Santiago contempló un par de segundos a Ignacio, y éste no pudo mantenerle la mirada, pues entendió el mudo reproche. Si de algo había estado alguna vez seguro el ingeniero era de que aquel hombre no huiría. Suspiró. El alma humana se le tornaba de nuevo inescrutable.

—Me parece un buen plan. Habrá quien ponga reparos, aunque supongo que usted ya habrá pensado en ello. Lo que no sé es qué pinta aquí nuestro buen doctor.

—Ah, el doctor. Sí, es cierto. Tampoco yo contaba con él, pero creo que me va a ser de gran ayuda para esos posibles reparos. Verá, también yo había pensado que algún puntilloso de su empresa podría dudar de los ánimos homicidas del prisionero y sugerir luego que todo esto no era más que un montaje pergeñado por mí para deshacerme de usted. Y eso que pienso dejarle como un héroe que, con sus últimas fuerzas, habrá plantado cara al enemigo, matándole. Por eso se me ha ocurrido que, para acallar esas bocas, y ya que el doctor se nos ha mostrado esta noche como un traidor que colabora con la guerrilla…

Y aquí detuvo el discurso, esperando al menos una expresión de sorpresa que derrumbara la pose contenida, casi indiferente, del ingeniero. Pero Santiago no movió ni un músculo.

—Vaya, creo que… creo que esto no le sorprende. ¿Acaso lo sabía? Muchachos —dijo, volviéndose hacia sus hombres, sin ocultar su propia irritación—, si alguno tenía dudas acerca de lo de esta noche, ved que también el ingeniero es un traidor o, como mínimo, un encubridor. Al final estábamos rodeados de víboras y lo desconocíamos.

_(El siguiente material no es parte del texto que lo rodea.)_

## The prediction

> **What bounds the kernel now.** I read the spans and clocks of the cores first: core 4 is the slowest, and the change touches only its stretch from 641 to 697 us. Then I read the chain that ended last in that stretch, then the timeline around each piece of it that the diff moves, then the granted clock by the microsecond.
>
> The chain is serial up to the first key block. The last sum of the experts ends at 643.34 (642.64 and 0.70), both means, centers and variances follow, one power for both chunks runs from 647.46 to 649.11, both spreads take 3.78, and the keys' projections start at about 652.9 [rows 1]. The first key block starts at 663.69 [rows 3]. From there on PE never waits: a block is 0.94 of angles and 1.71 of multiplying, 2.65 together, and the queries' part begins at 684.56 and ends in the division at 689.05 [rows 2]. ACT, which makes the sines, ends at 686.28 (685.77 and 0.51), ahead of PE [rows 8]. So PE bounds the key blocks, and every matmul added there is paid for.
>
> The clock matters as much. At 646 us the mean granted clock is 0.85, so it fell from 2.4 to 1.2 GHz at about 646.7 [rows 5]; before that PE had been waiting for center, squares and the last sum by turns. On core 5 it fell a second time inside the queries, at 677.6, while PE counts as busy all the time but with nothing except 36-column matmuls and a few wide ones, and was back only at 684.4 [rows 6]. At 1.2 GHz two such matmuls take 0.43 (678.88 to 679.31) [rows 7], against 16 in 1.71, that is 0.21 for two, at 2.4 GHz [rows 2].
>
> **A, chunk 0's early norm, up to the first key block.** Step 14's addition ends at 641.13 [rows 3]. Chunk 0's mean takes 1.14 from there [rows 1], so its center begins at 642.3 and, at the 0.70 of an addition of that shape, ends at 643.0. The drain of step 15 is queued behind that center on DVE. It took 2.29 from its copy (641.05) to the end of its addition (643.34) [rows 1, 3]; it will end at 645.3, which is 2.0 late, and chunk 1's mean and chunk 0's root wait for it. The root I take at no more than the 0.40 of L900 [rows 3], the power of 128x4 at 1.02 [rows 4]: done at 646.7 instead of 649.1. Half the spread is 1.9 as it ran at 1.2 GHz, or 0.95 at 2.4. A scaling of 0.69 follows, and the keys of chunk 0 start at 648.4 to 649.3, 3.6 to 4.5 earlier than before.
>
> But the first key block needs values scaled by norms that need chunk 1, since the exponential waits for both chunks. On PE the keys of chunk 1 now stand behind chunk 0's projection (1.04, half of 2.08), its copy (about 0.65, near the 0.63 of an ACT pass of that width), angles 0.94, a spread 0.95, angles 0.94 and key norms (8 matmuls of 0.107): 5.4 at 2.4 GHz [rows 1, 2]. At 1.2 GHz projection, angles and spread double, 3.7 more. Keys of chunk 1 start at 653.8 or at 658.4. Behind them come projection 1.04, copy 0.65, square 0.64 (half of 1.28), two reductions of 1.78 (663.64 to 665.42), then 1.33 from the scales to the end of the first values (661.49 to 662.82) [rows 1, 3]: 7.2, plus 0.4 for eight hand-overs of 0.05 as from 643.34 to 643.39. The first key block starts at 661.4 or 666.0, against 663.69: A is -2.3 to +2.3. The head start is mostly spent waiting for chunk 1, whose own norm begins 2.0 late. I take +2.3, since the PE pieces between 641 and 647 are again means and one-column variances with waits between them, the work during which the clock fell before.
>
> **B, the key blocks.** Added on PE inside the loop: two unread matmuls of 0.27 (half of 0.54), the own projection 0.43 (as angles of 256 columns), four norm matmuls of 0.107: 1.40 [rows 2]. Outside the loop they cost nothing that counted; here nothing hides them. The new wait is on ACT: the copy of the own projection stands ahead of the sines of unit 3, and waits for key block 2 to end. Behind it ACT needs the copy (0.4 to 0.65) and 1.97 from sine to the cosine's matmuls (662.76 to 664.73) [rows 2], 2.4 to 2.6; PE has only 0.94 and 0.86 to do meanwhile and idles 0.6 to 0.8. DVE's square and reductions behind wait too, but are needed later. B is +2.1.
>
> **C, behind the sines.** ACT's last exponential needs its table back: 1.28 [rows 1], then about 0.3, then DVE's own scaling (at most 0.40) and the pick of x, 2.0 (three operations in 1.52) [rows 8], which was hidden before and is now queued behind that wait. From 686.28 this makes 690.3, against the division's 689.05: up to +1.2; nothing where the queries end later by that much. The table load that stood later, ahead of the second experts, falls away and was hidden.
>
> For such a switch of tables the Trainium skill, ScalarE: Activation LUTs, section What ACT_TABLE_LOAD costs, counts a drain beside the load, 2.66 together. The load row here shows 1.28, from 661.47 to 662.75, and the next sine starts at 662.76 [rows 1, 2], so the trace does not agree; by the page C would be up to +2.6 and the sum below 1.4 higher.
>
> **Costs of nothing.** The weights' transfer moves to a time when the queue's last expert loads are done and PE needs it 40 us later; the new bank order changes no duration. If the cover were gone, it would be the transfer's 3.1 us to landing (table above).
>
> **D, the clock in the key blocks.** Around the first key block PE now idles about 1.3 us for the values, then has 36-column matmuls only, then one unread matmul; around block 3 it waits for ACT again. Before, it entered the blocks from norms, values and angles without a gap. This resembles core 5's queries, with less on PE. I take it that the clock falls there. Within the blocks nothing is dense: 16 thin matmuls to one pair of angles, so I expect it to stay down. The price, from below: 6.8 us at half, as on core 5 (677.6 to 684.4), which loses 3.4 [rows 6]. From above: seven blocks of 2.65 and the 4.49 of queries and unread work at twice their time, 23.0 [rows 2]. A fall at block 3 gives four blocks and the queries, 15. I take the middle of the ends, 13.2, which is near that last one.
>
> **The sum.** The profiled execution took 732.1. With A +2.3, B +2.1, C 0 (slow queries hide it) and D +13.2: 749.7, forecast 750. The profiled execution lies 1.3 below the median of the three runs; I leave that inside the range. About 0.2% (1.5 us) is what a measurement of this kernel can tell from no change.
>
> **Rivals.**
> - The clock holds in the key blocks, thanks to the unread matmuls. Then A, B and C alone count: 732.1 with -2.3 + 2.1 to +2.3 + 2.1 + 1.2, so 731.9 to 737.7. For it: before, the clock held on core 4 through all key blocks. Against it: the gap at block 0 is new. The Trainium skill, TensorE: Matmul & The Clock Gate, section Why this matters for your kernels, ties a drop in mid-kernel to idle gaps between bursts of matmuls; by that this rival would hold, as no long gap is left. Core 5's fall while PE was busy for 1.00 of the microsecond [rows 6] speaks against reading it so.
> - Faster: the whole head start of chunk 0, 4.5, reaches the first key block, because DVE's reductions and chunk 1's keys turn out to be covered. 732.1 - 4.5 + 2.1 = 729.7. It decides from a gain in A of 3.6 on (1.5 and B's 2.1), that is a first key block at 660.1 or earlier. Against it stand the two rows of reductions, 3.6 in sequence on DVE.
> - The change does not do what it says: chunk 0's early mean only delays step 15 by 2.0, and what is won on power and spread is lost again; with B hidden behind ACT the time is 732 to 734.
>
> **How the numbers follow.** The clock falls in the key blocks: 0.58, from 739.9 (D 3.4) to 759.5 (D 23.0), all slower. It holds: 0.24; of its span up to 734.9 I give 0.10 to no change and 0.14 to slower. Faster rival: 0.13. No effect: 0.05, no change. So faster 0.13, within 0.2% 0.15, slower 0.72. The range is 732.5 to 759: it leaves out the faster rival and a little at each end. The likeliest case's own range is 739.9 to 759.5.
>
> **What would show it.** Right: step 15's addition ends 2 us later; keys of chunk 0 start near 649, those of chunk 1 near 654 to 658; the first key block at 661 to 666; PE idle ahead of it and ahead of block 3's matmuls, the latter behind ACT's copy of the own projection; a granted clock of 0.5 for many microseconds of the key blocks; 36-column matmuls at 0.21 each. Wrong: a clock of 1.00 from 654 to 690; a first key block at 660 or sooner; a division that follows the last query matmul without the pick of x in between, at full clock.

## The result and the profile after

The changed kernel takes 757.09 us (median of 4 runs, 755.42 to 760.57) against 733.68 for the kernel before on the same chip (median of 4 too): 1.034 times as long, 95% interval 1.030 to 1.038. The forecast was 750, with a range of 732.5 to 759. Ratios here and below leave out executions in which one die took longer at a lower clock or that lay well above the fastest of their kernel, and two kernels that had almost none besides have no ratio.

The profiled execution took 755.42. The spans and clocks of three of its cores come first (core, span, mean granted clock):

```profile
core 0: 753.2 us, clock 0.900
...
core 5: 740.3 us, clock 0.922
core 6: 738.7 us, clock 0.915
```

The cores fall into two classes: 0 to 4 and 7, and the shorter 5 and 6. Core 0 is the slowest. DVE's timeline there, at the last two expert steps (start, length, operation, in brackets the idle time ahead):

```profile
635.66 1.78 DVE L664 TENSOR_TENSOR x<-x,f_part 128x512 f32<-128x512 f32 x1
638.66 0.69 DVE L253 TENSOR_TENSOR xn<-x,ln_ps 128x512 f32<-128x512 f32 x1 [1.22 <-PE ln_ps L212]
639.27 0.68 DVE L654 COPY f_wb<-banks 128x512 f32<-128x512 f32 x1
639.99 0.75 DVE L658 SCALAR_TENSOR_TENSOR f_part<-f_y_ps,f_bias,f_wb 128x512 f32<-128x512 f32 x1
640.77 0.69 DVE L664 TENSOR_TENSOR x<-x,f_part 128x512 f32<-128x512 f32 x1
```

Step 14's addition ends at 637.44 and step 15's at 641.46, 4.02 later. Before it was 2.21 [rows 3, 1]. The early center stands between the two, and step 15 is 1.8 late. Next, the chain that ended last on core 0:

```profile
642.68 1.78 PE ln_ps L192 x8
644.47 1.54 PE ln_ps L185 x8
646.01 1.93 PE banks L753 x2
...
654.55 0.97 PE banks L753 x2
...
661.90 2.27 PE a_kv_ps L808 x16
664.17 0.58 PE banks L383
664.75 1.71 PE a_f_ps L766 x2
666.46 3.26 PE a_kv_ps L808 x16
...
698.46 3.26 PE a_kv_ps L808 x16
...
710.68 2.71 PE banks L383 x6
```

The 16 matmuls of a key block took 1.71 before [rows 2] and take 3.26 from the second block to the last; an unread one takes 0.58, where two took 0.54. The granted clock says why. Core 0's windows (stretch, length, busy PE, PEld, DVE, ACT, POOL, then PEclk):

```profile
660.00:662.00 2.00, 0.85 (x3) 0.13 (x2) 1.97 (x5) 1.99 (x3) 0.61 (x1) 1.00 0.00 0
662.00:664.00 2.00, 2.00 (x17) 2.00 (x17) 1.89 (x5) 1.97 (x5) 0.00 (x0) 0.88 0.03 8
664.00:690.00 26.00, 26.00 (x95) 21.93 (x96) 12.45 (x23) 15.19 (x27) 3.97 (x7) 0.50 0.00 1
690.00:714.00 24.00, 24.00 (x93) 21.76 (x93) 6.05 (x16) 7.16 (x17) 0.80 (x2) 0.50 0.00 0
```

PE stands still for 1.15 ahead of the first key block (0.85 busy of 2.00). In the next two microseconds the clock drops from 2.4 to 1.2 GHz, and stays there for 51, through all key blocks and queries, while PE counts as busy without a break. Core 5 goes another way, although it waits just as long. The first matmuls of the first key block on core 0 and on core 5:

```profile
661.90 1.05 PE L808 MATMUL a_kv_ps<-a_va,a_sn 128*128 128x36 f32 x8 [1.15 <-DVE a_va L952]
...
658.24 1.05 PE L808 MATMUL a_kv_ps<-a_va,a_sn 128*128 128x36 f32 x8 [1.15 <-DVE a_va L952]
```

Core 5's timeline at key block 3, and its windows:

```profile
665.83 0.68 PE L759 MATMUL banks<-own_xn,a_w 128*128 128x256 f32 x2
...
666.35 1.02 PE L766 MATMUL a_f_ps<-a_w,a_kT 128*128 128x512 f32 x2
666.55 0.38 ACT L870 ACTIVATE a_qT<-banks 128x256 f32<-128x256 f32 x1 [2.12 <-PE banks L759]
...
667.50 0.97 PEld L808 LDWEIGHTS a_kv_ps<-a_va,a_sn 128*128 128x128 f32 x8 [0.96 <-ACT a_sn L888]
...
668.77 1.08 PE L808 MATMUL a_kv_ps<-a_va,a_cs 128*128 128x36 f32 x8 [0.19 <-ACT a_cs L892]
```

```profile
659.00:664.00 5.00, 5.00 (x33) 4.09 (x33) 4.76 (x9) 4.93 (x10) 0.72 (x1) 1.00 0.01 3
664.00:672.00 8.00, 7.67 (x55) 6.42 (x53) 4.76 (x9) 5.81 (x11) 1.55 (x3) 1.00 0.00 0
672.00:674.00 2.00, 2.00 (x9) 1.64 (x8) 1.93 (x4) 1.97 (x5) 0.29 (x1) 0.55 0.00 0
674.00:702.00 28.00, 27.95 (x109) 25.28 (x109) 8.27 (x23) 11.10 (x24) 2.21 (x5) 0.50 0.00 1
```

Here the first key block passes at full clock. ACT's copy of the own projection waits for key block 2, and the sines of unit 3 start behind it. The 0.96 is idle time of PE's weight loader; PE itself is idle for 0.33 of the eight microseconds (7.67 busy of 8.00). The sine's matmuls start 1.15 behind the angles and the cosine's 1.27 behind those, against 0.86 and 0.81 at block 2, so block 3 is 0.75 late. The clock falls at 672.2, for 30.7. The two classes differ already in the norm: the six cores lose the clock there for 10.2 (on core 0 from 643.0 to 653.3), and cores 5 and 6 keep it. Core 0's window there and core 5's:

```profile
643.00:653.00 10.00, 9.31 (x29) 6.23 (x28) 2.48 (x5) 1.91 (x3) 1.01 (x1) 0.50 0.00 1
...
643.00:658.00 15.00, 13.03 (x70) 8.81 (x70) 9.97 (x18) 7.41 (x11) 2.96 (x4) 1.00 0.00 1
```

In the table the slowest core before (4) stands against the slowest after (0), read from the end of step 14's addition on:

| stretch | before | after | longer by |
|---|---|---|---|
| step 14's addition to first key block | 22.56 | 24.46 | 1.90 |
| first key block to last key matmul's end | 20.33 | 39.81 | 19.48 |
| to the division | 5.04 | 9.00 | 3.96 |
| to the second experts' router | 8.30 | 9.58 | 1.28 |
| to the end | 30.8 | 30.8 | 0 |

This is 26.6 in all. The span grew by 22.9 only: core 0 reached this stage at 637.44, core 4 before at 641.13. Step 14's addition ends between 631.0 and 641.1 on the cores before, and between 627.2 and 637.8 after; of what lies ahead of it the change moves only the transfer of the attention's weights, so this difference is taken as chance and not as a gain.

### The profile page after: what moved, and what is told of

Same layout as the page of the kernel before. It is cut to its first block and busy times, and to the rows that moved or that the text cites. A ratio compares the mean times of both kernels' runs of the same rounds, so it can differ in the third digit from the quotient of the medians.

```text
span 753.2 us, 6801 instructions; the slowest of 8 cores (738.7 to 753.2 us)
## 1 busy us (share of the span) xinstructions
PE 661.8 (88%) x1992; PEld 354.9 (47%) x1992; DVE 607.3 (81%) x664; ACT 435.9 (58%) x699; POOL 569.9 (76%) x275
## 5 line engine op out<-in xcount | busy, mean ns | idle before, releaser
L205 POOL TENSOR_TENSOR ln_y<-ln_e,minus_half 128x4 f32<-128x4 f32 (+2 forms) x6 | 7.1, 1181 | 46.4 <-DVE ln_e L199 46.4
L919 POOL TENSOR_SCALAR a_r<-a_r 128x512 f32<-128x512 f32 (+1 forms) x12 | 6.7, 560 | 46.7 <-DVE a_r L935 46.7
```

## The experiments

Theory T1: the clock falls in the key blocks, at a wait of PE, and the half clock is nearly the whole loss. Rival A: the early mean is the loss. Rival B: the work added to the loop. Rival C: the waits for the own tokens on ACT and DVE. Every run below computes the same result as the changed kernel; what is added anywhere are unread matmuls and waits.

—Si eso calma su conciencia…

—Yo no tengo conciencia, ingeniero. Pero déjeme que termine. Le contaba que, esta noche, en un momento de lucidez, se me ocurrió que no sería mala idea destruir su imagen pública a la vez que su vida, y para eso nos servirá Onésimo. Las buenas gentes que mañana encuentren el cadáver descubrirán también el del buen doctor, y se horrorizarán al encontrarlo desnudo y en su cama. Nadie se extrañará, se lo aseguro. Su amistad ha alimentado muchos rumores, y don Hilario, nuestro curilla de cabecera, hará lo posible por alentar esta interpretación desde el púlpito, añadiendo más leña al fuego. Con Dios de nuestra parte, ¿qué puede fallar?

—Yo, Isidro.

Los acontecimientos sucedieron con gran rapidez. Todos se volvieron para ver a Paquito, el segundo de Isidro, apuntando al jefe de la Falange y con el dedo sobre el gatillo. Isidro, en un solo destello, entendió que le habían traicionado y se arrojó al suelo a la vez que disparaba para protegerse. Paquito disparó también, apenas un instante más tarde, fallando por milímetros. El hijo del farmacéutico, atronado por los disparos, no reaccionó, incapaz de hacer otra cosa que no fuera mirar incrédulo a Paquito sin comprender qué estaba pasando, por lo que no percibió que Onésimo sacaba una pistola oculta en el pantalón. Tampoco llegó a oír el tiro que recibió a quemarropa y que le reventó el cráneo, esparciendo esquirlas de hueso y sangre sobre los sorprendidos Ignacio y Ramón. Paquito seguía vaciando sin fortuna su cargador contra el sillón orejero tras el que se había parapetado Isidro, y éste se defendía tirando sin apuntar, confiando en la suerte ciega de que una bala abatiese al que creía su único enemigo. No se había percatado de que también Onésimo estaba armado. El médico, puesto en pie, disparó tres veces contra el joven cabo, que era a quien tenía más cerca. El guardia civil todavía seguía sujetando la botella de coñac con los dedos crispados por el miedo. El segundo disparo le atravesó el pecho y, murmurando un ahogado «Virgen, me muero», se derrumbó. Apenas habían transcurrido cinco segundos cuando un gran silencio sobrevino al tiroteo. El humo de la pólvora quemada se elevaba hacia el techo. Santiago, de pie, con la copa en la mano, había observado aparentemente sin inmutarse los cuerpos que se cubrían o caían a un lado y a otro mientras las balas zumbaban a su alrededor. Fue entonces, en ese silencio, cuando, con gran parsimonia, sacó su revólver y avanzó hacia Isidro. Éste lo miró asombrado, con la espalda pegada al gran sofá despanzurrado, con el relleno de las tripas asomándose a través de los impactos de Paquito. Isidro vio el revólver apuntándole y reaccionó disparando. La bala se incrustó contra el marco de la puerta del dormitorio. La segunda bala no llegó a salir porque su pistola se encasquilló y no tuvo tiempo ni de maldecir porque Santiago, apretando el gatillo, le voló la cabeza.